O Supremo Tribunal Federal (STF), pilar da estabilidade institucional brasileira, atravessa um momento de crise de legitimidade sem precedentes. Segundo levantamento do instituto Datafolha divulgado nesta terça-feira (14), o tribunal vive sob uma ambiguidade de percepção: enquanto 75% dos brasileiros afirmam que seus ministros detêm “poder demais”, uma maioria sólida de 71% ainda considera a instituição essencial para a proteção da democracia no país.
Os dados refletem o desgaste de uma corte que, nos últimos anos, abandonou o papel de árbitro discreto para se tornar protagonista — e, por vezes, alvo — das maiores tempestades políticas da República. O estudo ouviu 2.004 pessoas em 137 municípios entre os dias 7 e 9 de abril, com margem de erro de dois pontos percentuais.
A clivagem ideológica
A percepção sobre a atuação do STF é fortemente filtrada pelo prisma da polarização entre o lulismo e o bolsonarismo. Entre os eleitores de Jair Bolsonaro (PL), a crítica é contundente: 88% acreditam que o tribunal ultrapassou seus limites constitucionais. Contudo, o sentimento de desconforto com o poder da corte não é exclusivo da direita; mesmo entre os eleitores de Luiz Inácio Lula da Silva (PT), 64% concordam que os magistrados concentram autoridade excessiva.

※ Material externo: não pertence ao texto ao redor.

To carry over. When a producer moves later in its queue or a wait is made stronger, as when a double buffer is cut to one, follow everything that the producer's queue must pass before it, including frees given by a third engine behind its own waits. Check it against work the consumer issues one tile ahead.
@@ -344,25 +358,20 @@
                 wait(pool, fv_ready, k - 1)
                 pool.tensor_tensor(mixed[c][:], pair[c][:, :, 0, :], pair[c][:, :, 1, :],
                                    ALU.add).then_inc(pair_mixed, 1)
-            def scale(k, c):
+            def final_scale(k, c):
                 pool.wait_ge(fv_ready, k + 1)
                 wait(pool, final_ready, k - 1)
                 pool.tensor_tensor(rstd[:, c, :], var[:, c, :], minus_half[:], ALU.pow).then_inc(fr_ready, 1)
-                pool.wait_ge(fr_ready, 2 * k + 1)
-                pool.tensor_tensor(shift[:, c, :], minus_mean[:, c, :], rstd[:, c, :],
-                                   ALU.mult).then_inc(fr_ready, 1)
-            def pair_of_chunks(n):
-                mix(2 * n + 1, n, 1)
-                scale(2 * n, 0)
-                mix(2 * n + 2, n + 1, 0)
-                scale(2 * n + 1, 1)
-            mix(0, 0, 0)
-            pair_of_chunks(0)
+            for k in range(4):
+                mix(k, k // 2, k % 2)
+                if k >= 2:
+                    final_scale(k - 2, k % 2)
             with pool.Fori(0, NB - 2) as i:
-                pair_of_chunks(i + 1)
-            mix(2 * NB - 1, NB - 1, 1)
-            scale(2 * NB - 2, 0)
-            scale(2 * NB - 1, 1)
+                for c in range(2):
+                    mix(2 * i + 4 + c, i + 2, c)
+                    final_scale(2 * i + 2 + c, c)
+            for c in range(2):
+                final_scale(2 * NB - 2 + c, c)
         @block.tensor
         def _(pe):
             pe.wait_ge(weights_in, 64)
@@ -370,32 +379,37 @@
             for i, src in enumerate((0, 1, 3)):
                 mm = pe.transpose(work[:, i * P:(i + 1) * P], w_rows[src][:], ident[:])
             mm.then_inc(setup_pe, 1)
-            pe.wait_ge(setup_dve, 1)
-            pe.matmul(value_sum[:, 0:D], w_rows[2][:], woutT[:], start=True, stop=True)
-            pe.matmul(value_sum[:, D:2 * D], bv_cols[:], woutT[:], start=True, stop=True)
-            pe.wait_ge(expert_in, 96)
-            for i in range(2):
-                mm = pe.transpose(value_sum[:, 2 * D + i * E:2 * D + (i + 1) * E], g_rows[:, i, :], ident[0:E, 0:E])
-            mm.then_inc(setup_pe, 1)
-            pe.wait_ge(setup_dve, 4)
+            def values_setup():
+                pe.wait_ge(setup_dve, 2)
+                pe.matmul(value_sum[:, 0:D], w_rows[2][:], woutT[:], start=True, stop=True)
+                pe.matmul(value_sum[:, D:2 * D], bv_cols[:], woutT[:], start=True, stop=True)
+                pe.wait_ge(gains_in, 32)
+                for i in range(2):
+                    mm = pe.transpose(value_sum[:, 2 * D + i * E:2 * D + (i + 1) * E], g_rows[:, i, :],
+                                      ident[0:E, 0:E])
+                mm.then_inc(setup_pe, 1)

Inversamente, a defesa do papel democrático do tribunal é o ponto de união entre os apoiadores do atual governo, com 84% de aprovação. Surpreende, entretanto, que 60% dos eleitores bolsonaristas também reconheçam a importância da corte para a preservação do regime democrático, apesar da retórica constante de enfrentamento mantida pelo ex-presidente.
Um tribunal no centro do alvo
O protagonismo do STF não é um fenômeno súbito. Desde o julgamento do Mensalão, passando pela Operação Lava Jato, o impeachment de Dilma Rousseff e a gestão da pandemia, a corte tem sido chamada a decidir sobre os temas mais sensíveis da vida pública. Recentemente, o tribunal assumiu o papel de barreira contra as investidas autoritárias que culminaram no 8 de Janeiro, utilizando-se de medidas heterodoxas — como o inquérito das fake news — que, se por um lado preservaram a ordem, por outro alimentaram críticas sobre o arbítrio dos juízes.
O prestígio da instituição, contudo, enfrenta novas frentes de desgaste. A pesquisa aponta que 75% da população acredita que a confiança no Supremo hoje é menor do que no passado. O cenário é agravado por suspeitas recentes que vinculam membros da corte ao setor financeiro, especificamente ao caso do Banco Master e do ex-banqueiro Daniel Vorcaro.
Pressão por reformas
Diante da erosão da imagem pública, a própria cúpula do tribunal sinaliza a necessidade de mudanças. O atual presidente, Edson Fachin, tem defendido a implementação de um código de ética rigoroso para os ministros. Fora do tribunal, juristas e setores da sociedade civil intensificam a pressão por reformas estruturais, como:
- Restrições às decisões monocráticas: Limitar o poder de um único ministro de suspender leis ou atos do Executivo.
- Mandatos com tempo determinado: Fim da vitaliciedade até os 75 anos.
- Auto-regulação: Adoção de mecanismos de transparência para evitar intervenções externas mais drásticas do Legislativo.
O horizonte político promete manter a pressão elevada. Grupos ligados a Bolsonaro planejam transformar o tribunal no tema central das campanhas para o Senado neste ano, visando formar uma maioria capaz de levar adiante processos de impeachment de magistrados na próxima legislatura. O recado das urnas e das pesquisas é claro: para sobreviver como guardião da Constituição, o Supremo precisará equilibrar sua força política com uma renovada austeridade institucional.